A direct API call with a well-crafted prompt often outperforms elaborate orchestration frameworks. Add abstractions when you have a proven use case for them.

**2. Treat prompts as code.**

Version-control your prompts, write tests for them, and track changes carefully. Prompt regressions are as damaging as code regressions.

**3. Evaluate before you ship.**

LLM outputs are non-deterministic. Without systematic evaluation you cannot know whether your changes improved or harmed quality.

**4. Design for failure.**

LLMs hallucinate, timeout, and return unexpected formats. Build retry logic, fallbacks, and validation from the start.

2. Prompt Engineering Fundamentals

2.1 Anatomy of a Prompt

A production prompt has four optional sections:

[System instructions]

You are a helpful customer support agent for Acme Corp.

Respond in the same language the user writes in.

Always be polite and concise. Never discuss competitors.

[Context / Retrieved documents]

Order #12345 placed on 2026-03-10. Status: shipped.

Tracking number: 1Z999AA10123456784

[Examples (few-shot)]

User: Where is my order?

Assistant: Your order #99999 shipped on March 5 and is in transit.

Expected delivery: March 12.

[User message]

I ordered something last week and haven't received it yet.

2.2 System Instructions Best Practices

Write system instructions that are:

- **Role-specific**: Define exactly who the model is and what its purpose is.

- **Constraint-explicit**: State what the model should and should not do.

- **Format-specified**: Describe the expected output format when it matters.

- **Tone-defined**: Specify formality, language, length expectations.

SYSTEM_PROMPT = """You are a senior Python code reviewer at a fintech company.

Your responsibilities:

- Review code for correctness, security vulnerabilities, and performance issues

- Suggest specific improvements with code examples

- Flag any PII handling that violates GDPR/CCPA

Output format:

- Start with a one-sentence overall assessment

- List issues with severity: [CRITICAL], [WARNING], [SUGGESTION]

- End with a revised code block if changes are needed

You do not generate new features. Only review what is given to you."""

2.3 Few-Shot Prompting

Few-shot examples show the model the expected input-output pattern. They are especially effective for:

- Custom output formats

- Domain-specific tone or terminology

- Classification with unusual labels

FEW_SHOT_EXAMPLES = """

Extract the action items from the meeting note below.

Output as JSON array.

Meeting: John will update the deployment guide by Friday.

Sarah needs to review the Q1 budget before the board meeting.

Action items: [

{"owner": "John", "task": "Update deployment guide", "due": "Friday"},

{"owner": "Sarah", "task": "Review Q1 budget", "due": "Before board meeting"}

]

Meeting: We agreed that the API team will add rate limiting this sprint.

No owner was assigned for the documentation update.

Action items: [

{"owner": "API team", "task": "Add rate limiting", "due": "This sprint"},

{"owner": null, "task": "Documentation update", "due": null}

]

Meeting: {meeting_text}

Action items:"""

2.4 Chain-of-Thought (CoT)

For complex reasoning tasks, ask the model to show its work before giving the final answer.

COT_PROMPT = """Solve the following problem step by step.

Show your reasoning at each step, then give the final answer.

Problem: A customer has a $500 credit. They place an order for $320,

then return one $80 item. What is their remaining credit?

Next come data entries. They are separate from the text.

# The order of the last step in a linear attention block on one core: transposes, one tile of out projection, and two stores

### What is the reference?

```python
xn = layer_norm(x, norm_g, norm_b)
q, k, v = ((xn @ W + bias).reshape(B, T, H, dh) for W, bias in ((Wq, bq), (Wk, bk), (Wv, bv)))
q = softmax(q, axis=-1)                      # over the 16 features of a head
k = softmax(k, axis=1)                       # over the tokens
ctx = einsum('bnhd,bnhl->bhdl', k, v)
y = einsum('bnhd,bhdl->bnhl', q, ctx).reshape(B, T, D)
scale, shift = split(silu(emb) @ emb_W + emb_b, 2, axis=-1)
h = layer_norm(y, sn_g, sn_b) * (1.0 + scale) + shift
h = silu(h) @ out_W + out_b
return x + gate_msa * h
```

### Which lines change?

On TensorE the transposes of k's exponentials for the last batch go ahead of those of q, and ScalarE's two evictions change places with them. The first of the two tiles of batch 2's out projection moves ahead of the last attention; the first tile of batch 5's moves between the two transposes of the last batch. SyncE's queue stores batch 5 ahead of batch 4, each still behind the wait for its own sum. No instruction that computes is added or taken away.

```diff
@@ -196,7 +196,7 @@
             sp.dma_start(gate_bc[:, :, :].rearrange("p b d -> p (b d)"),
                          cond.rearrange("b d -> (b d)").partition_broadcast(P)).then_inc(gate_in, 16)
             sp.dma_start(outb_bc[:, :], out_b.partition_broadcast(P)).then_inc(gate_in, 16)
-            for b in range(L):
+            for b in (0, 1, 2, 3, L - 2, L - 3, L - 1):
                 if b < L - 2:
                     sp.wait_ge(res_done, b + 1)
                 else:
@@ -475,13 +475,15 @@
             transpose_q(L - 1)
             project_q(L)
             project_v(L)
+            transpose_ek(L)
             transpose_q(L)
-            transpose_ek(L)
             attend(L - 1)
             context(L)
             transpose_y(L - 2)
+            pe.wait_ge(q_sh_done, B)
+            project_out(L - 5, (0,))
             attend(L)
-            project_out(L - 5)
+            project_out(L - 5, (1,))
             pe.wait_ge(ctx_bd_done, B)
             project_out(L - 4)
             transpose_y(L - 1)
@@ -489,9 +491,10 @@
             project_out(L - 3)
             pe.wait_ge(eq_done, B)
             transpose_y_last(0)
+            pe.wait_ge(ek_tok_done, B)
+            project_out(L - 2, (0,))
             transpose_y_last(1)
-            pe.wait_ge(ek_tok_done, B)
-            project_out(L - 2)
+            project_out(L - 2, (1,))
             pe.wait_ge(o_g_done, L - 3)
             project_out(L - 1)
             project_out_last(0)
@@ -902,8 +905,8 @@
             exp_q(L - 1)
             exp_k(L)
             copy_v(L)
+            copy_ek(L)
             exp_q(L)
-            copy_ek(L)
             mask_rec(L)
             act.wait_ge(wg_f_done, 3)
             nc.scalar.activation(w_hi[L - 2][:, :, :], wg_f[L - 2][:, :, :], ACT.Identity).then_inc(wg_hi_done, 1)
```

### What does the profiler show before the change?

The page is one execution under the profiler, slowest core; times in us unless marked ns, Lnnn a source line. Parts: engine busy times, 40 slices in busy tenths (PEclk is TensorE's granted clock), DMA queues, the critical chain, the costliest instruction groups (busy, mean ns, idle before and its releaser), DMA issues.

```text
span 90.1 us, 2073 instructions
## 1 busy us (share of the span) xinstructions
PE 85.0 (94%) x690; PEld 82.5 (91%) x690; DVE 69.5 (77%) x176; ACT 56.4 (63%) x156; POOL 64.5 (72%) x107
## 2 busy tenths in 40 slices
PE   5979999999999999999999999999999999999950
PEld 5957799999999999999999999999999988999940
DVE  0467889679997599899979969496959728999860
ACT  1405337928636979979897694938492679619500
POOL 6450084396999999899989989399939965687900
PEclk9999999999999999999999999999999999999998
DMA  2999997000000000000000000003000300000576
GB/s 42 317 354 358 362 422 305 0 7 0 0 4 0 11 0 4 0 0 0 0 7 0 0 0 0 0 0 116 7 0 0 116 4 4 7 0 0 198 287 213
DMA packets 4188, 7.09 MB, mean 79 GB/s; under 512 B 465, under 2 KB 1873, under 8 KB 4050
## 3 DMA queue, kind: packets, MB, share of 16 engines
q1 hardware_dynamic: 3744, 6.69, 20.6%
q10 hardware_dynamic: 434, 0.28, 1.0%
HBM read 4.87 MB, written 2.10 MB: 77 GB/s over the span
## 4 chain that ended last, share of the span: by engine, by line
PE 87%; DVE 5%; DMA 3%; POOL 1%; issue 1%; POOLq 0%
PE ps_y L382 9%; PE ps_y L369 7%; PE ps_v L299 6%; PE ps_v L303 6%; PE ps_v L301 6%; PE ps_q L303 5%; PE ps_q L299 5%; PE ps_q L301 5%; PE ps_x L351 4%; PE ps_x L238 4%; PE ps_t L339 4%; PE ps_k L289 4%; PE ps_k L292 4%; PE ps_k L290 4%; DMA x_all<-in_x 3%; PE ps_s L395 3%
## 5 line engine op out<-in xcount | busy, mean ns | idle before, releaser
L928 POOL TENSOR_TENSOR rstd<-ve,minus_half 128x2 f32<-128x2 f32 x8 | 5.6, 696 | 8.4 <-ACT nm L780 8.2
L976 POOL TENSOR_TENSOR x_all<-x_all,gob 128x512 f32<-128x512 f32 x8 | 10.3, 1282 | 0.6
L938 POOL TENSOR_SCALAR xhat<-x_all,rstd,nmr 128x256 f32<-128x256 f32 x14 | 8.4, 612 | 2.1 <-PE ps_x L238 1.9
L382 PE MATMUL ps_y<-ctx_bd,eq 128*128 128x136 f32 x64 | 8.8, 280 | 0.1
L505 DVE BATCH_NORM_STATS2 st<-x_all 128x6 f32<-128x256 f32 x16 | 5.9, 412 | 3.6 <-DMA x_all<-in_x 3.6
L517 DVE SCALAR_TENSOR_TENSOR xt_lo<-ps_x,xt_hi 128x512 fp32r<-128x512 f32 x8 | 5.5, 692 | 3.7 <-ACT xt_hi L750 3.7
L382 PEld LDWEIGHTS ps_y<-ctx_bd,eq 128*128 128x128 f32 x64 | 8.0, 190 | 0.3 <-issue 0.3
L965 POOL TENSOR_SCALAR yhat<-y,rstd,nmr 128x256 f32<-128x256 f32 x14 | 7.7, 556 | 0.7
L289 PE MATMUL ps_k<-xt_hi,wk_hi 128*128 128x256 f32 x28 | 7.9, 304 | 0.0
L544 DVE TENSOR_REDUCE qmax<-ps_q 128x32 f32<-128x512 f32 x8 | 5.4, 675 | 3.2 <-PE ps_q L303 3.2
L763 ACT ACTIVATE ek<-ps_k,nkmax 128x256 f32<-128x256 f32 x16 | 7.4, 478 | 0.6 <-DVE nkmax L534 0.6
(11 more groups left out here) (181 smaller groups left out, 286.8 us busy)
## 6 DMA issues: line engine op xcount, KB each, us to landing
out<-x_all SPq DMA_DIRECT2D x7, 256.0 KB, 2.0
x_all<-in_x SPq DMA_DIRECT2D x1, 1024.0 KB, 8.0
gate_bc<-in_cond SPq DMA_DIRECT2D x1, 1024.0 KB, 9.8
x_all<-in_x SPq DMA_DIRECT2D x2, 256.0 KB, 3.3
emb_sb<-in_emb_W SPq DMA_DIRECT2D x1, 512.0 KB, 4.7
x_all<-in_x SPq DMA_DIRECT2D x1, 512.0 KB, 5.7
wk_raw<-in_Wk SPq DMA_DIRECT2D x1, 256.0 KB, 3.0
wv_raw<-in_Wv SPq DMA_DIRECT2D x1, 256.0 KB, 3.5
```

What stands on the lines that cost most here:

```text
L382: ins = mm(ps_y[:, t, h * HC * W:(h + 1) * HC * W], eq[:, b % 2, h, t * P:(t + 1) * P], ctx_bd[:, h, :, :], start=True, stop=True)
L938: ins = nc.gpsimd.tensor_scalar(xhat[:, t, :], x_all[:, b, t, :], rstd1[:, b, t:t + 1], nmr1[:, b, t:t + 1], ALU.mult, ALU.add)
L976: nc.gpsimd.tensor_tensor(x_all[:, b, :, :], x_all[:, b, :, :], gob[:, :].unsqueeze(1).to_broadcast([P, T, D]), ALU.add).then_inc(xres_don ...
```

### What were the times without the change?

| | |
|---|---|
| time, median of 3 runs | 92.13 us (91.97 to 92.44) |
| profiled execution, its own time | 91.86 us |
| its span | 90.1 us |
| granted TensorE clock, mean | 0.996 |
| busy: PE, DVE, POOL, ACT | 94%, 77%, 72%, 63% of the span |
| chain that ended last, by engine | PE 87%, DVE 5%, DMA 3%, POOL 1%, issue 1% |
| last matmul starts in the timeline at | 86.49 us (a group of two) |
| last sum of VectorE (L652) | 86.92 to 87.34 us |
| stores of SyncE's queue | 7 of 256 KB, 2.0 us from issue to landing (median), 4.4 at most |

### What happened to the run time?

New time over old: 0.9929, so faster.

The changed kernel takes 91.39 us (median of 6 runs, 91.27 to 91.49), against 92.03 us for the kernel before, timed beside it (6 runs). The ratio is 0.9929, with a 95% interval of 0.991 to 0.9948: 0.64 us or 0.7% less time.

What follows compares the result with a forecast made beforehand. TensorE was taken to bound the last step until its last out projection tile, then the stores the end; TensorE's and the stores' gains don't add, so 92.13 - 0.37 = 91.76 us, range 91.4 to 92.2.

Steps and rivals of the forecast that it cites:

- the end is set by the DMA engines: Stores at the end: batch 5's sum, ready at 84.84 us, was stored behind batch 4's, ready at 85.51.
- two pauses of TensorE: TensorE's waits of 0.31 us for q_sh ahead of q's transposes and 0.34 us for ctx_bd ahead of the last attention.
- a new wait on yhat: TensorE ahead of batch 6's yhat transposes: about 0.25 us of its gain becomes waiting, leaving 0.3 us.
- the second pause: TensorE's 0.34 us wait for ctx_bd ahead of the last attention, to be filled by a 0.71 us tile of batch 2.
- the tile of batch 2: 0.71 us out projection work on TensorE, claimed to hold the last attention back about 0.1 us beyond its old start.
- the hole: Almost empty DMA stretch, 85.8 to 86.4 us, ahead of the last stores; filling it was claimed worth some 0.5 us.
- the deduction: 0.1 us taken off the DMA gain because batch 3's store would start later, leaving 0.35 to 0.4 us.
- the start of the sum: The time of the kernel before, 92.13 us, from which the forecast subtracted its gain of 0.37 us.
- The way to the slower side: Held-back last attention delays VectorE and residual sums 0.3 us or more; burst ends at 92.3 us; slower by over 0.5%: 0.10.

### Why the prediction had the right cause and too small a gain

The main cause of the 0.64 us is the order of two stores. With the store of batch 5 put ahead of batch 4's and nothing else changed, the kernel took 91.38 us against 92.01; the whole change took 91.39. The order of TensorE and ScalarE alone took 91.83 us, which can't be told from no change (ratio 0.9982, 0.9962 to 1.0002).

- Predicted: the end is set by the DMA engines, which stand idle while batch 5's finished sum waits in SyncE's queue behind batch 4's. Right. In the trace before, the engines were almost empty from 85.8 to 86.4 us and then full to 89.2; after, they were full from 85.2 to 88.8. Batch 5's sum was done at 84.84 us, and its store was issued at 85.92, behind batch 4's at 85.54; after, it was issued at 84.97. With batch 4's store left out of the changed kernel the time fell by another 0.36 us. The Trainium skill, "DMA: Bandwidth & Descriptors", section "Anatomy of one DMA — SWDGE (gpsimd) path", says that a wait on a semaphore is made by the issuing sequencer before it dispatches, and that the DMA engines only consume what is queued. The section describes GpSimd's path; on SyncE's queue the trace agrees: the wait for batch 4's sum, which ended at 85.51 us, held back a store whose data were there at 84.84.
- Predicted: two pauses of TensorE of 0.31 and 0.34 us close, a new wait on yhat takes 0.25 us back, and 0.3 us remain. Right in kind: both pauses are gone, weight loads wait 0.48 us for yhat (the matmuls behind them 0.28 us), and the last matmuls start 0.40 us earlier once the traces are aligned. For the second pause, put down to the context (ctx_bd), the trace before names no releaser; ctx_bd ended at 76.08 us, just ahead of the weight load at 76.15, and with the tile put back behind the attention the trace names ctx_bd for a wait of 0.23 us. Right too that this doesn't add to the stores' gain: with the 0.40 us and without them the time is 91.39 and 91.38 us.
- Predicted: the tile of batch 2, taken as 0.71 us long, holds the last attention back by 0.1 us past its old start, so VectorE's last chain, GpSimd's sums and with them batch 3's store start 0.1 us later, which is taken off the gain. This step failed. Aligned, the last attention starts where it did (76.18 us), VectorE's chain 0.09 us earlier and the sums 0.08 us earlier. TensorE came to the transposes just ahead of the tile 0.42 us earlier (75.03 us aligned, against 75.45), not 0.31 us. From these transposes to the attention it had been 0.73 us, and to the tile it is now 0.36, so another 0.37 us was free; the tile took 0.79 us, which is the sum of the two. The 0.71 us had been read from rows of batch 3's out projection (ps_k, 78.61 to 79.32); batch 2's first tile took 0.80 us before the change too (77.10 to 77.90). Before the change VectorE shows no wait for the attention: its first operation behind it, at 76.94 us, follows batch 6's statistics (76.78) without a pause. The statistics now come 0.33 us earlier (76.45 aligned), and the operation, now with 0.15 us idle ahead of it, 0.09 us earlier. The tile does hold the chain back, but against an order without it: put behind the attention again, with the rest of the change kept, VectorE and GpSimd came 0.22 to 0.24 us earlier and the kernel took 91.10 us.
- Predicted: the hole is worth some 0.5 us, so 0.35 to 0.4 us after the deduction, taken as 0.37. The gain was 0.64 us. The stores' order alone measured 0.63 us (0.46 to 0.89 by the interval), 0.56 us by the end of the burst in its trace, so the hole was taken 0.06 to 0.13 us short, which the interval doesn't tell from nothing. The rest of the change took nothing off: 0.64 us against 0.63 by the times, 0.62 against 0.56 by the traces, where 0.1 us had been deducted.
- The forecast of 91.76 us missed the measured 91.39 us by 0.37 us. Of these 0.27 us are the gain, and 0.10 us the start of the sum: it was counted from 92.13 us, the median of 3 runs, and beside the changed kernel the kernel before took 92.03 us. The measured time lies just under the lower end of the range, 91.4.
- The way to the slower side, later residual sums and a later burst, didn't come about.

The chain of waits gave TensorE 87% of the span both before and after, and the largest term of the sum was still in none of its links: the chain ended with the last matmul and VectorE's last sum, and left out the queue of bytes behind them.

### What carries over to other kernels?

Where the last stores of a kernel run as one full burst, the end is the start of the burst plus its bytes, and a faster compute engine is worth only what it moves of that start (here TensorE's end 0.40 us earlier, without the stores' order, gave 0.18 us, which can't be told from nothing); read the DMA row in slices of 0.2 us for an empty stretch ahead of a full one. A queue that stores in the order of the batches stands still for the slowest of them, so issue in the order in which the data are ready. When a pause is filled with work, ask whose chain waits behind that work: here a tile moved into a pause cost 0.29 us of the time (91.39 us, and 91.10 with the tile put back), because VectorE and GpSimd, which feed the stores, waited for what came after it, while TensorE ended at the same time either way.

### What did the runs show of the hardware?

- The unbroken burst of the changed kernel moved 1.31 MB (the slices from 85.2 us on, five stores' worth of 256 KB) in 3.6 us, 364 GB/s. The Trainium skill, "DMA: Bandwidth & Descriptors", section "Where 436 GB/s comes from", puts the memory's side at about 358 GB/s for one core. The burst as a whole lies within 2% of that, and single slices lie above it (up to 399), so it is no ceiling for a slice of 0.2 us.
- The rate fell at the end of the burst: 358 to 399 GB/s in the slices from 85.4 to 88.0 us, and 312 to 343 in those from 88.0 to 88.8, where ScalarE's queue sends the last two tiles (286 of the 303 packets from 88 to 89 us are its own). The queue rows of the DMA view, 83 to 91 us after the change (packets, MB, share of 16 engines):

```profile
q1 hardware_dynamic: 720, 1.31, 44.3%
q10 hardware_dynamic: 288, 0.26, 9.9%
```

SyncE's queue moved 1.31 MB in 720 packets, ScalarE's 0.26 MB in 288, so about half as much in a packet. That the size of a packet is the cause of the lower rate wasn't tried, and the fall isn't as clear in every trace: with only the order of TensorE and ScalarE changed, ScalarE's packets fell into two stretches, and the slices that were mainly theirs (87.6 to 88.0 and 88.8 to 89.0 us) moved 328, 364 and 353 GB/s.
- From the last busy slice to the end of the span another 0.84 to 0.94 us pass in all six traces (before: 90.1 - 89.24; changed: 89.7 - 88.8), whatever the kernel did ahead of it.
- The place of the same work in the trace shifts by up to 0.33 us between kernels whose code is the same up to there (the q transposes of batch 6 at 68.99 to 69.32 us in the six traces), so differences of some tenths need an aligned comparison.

Let's think step by step:"""

Zero-shot CoT trigger: append "Let's think step by step." to your prompt without examples. This simple addition significantly improves multi-step reasoning on many models.

2.5 Structured Output

Force the model to produce parseable output using JSON mode or schema constraints.

from openai import OpenAI

client = OpenAI()

response = client.chat.completions.create(

model="gpt-4o",

response_format={"type": "json_object"},

messages=[

{"role": "system", "content": "Extract entities. Output valid JSON only."},

{"role": "user", "content": "Apple announced the iPhone 16 in Cupertino on September 9, 2024."}

]

)

data = json.loads(response.choices[0].message.content)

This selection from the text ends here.